My niece and her fiancé were here this past weekend and, having just about graduated from Med School (May 16th the actual date but all rotations and testing done), they went to work on him, asking questions, and examining his meds. He loved the attention which was, to my mind, the best medicine of all for him right now. He lied like a dog about his oxygen use – or rather he said he had been using it right along 24/7 – yes, right along for the last 6 days only, you old coot! And last night he went to his favorite watering hole with the portable tank where he met one of his buds, and threw back a few beers. I did not ask him if he smoked because I don’t want to know; I assume he did not but again, I don’t want to know and whatever choices he makes now, as I have a limited time left with him, are just fabulous, perfect, ideal, and wonderful as far as I am concerned. 
I also found out this past weekend what the mother of the bride (my older sister) and the mother of the groom are wearing to the wedding in May: gray suits, one from Armani and one of Versace’s. The groom’s mamma is going sleeveless (so Michelle Obama chic) and my sister’s suit has three quarter sleeves. This means I can now look for suitable color contrast in a suit or separates and so important to get it right because how often, really, does one get to dress up? Not often enough! The bride, need I say it, will be wearing Vera Wang. How fun! I love a good party! And I need one, although in less than two weeks I will be retreating with my best pal from college at Kripalu, a yoga center in the Berks. Yeah! Life is good, much better than last week. Deep breath, deep gratitude, deep love for my pop.
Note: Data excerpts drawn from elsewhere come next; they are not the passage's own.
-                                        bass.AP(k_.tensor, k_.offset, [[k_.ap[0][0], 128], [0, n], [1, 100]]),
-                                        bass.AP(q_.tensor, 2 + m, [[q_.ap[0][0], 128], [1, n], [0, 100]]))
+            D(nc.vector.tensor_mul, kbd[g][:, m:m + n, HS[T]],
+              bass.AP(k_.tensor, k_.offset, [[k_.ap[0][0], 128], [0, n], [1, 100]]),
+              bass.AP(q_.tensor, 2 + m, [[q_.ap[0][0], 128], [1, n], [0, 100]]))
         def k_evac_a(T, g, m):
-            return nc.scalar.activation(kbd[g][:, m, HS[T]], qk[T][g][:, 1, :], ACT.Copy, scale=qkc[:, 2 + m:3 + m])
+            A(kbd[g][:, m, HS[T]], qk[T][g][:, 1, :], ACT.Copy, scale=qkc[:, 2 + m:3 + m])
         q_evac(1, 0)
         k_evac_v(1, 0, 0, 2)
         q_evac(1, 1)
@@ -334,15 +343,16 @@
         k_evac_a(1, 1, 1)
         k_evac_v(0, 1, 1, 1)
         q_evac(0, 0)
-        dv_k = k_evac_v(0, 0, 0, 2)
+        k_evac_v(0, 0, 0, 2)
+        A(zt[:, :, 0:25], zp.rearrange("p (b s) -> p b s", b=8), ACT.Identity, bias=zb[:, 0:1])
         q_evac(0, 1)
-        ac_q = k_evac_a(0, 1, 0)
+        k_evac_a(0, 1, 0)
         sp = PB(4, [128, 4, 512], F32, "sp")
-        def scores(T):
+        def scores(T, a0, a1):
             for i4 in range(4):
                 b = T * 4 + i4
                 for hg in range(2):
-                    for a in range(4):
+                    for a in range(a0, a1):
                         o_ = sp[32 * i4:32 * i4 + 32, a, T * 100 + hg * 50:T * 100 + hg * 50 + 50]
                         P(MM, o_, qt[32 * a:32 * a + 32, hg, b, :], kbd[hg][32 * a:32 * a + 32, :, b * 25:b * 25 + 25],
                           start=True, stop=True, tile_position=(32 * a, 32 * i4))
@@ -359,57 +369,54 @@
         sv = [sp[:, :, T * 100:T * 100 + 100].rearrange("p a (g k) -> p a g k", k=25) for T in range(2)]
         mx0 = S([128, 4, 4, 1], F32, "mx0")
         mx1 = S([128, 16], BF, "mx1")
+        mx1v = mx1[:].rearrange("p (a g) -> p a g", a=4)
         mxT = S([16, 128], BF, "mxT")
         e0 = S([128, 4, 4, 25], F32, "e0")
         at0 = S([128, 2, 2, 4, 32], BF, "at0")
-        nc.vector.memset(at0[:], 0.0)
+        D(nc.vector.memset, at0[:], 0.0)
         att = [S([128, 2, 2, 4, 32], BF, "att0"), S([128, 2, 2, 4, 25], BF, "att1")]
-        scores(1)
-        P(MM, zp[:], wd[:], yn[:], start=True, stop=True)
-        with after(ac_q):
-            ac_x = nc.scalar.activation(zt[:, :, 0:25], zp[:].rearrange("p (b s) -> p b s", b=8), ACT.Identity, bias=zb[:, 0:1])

April 14, 2010 One Day at a Time

Today was a long – endless – bad day. After seeming to be improving, my father took a turn for the worse and is now in the hospital. The congestion in his heart and lungs has dramatically worsened; his o2 level on oxygen was 84 which is very low. He has gained five pounds in just two days, all retained fluid, as his legs are painfully swollen. He struggled to breathe all day. He signed a DNR, hospice was called, and will join us in taking care of this wonderful man tomorrow. I am exhausted and so, so sad. He does not want to be transferred to a larger hospital in Kingston or Albany; he does not want heroic measures. He wants to go home – and will, tomorrow – where he wants to die with his family and the people who care about him around him. And his dog. 
His mind and spirit are entirely intact. The nurse (who was fantastic and exactly his type: smart, feisty and attractive) was placing the little thingummys for an EKG on his tummy and he said “can’t you go a little lower, har har har”. I love him so much. His GP, affirming that he wanted to go on home and into hospice care, said “So Mr. Miller, you’re giving up?” and while I get where she’s coming from I also wanted to kick the living shit out of her. But I did not. And so life goes on although, sooner than I can bear to admit, without my beloved father. Everyone says miracles happen all the time, well, yeah, miraculously I had this great, great man as my dad for almost fifty-one years. Lucky me, but as to him bouncing back from the edge of the precipice, I don’t know about that one. Help me to help him, help me.